Open up my books/csv2tables.py program and read through it. What is it doing?
Run it to convert books2.csv into authors.csv, books.csv, and books_authors.csv.
Take a look at the resulting files. Do they look right?

Load the CSV files into their corresponding tables

At the psql prompt, do this:

\copy authors FROM 'authors.csv' DELIMITER ',' CSV NULL AS 'NULL'

and similarly for the other two tables.

Check to make sure it worked

Try these from the psql prompt.

SELECT * FROM authors; SELECT * FROM books; SELECT * FROM books_authors;

Do you see what you expect to see?

Run some interesting queries

Try this at the psql prompt. Try to make sense of what it's asking.

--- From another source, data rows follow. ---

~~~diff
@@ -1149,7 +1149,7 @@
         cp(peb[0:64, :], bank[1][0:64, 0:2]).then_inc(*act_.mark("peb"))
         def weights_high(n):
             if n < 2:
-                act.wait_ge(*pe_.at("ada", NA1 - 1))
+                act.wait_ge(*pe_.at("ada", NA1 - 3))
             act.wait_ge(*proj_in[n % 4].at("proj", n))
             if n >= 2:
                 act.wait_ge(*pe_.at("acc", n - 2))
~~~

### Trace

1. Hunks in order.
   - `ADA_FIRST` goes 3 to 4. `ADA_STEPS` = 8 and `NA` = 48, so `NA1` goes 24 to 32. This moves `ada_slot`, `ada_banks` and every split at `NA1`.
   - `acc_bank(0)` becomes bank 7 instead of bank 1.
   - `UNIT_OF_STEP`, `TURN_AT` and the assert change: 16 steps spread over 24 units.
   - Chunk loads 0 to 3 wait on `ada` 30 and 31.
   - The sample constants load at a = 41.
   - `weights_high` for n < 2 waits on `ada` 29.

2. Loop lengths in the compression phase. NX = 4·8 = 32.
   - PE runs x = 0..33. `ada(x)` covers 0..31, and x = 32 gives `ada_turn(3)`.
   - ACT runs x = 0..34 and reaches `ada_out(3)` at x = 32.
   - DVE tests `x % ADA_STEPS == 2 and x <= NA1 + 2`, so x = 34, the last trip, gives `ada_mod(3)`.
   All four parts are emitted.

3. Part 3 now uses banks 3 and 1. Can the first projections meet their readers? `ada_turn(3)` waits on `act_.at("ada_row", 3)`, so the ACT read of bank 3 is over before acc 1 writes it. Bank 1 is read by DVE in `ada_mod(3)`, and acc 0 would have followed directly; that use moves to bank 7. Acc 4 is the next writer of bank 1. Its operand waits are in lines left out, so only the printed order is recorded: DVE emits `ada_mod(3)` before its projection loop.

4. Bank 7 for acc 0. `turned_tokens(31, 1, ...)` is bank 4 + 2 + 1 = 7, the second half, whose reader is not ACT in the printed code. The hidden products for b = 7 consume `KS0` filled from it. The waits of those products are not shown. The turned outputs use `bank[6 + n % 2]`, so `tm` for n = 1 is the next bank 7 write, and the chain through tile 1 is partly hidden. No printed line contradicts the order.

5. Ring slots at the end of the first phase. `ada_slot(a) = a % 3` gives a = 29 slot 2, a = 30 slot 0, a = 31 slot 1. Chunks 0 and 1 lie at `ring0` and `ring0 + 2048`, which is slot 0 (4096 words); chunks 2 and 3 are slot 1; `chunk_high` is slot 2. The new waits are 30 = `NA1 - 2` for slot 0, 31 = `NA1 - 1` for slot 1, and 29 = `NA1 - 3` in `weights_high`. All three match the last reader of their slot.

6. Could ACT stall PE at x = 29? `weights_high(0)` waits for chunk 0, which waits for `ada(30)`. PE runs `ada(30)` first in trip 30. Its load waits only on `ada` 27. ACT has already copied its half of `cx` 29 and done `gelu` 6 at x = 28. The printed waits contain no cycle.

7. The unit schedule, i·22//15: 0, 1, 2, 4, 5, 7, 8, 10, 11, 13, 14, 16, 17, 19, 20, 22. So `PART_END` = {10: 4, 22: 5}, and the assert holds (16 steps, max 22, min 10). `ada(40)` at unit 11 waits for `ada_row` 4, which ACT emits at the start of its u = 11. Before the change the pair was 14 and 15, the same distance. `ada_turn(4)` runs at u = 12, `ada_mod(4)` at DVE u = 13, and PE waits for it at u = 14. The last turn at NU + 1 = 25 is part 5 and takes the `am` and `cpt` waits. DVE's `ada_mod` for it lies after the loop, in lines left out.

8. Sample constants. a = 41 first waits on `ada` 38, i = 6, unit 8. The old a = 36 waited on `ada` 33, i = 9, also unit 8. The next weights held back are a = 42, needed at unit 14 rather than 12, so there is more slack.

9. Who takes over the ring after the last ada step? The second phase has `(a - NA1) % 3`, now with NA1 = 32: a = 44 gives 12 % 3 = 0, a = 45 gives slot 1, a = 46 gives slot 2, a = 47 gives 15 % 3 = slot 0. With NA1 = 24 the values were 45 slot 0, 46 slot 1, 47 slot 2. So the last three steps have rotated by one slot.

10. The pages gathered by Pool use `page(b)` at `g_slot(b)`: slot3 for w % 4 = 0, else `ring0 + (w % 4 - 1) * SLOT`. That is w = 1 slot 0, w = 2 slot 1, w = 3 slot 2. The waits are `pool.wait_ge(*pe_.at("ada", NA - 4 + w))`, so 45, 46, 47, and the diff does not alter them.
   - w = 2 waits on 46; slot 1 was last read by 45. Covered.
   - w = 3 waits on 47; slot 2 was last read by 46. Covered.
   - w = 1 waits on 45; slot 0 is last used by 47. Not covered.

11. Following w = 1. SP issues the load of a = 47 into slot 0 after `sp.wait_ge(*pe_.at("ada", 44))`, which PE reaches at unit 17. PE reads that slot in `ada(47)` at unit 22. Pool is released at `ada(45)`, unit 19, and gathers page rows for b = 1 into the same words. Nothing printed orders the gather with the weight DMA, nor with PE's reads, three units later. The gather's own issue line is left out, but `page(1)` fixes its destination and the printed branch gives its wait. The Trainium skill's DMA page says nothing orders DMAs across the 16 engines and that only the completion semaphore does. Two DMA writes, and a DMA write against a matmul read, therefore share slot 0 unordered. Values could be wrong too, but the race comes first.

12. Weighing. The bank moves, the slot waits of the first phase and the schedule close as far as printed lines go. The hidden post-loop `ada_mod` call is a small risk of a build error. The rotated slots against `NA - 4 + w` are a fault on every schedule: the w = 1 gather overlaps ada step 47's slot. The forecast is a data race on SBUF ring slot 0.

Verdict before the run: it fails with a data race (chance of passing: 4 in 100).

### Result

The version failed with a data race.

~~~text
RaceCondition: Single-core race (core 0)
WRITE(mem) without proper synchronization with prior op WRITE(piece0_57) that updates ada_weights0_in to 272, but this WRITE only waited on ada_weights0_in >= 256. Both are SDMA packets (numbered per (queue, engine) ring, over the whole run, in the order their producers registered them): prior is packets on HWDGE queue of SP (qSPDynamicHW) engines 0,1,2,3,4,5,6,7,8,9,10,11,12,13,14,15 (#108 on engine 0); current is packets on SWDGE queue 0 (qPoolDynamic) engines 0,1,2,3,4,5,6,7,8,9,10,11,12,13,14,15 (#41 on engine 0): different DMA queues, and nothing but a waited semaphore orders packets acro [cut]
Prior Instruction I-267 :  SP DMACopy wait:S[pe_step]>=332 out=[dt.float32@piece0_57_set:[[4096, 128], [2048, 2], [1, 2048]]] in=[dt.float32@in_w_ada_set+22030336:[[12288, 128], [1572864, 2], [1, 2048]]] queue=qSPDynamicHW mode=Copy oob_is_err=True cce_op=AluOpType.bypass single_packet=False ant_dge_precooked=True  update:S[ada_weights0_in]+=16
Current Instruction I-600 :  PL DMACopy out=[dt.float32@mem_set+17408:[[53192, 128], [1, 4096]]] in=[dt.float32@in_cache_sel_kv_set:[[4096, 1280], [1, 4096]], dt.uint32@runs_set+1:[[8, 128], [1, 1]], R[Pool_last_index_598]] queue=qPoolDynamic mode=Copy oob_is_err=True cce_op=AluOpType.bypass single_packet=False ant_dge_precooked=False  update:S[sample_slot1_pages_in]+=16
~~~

SELECT books.title, books.publication_year FROM books, authors, books_authors WHERE authors.surname = 'Willis' AND authors.id = books_authors.author_id AND books.id = books_authors.book_id;

SELECT authors.given_name, authors.surname, books.title, books.publication_year FROM books, authors, books_authors WHERE books.id = books_authors.book_id AND authors.id = books_authors.author_id;

SELECT authors.given_name, authors.surname, books.title, books.publication_year FROM books, authors, books_authors WHERE books.id = books_authors.book_id AND authors.id = books_authors.author_id AND authors.surname LIKE 'B%' ORDER BY authors.surname, authors.given_name;

Now try to come up with a query that reports all the authors of the book whose title is "Character Limit".

All done!

Feel free to play around with any of this to figure it out better.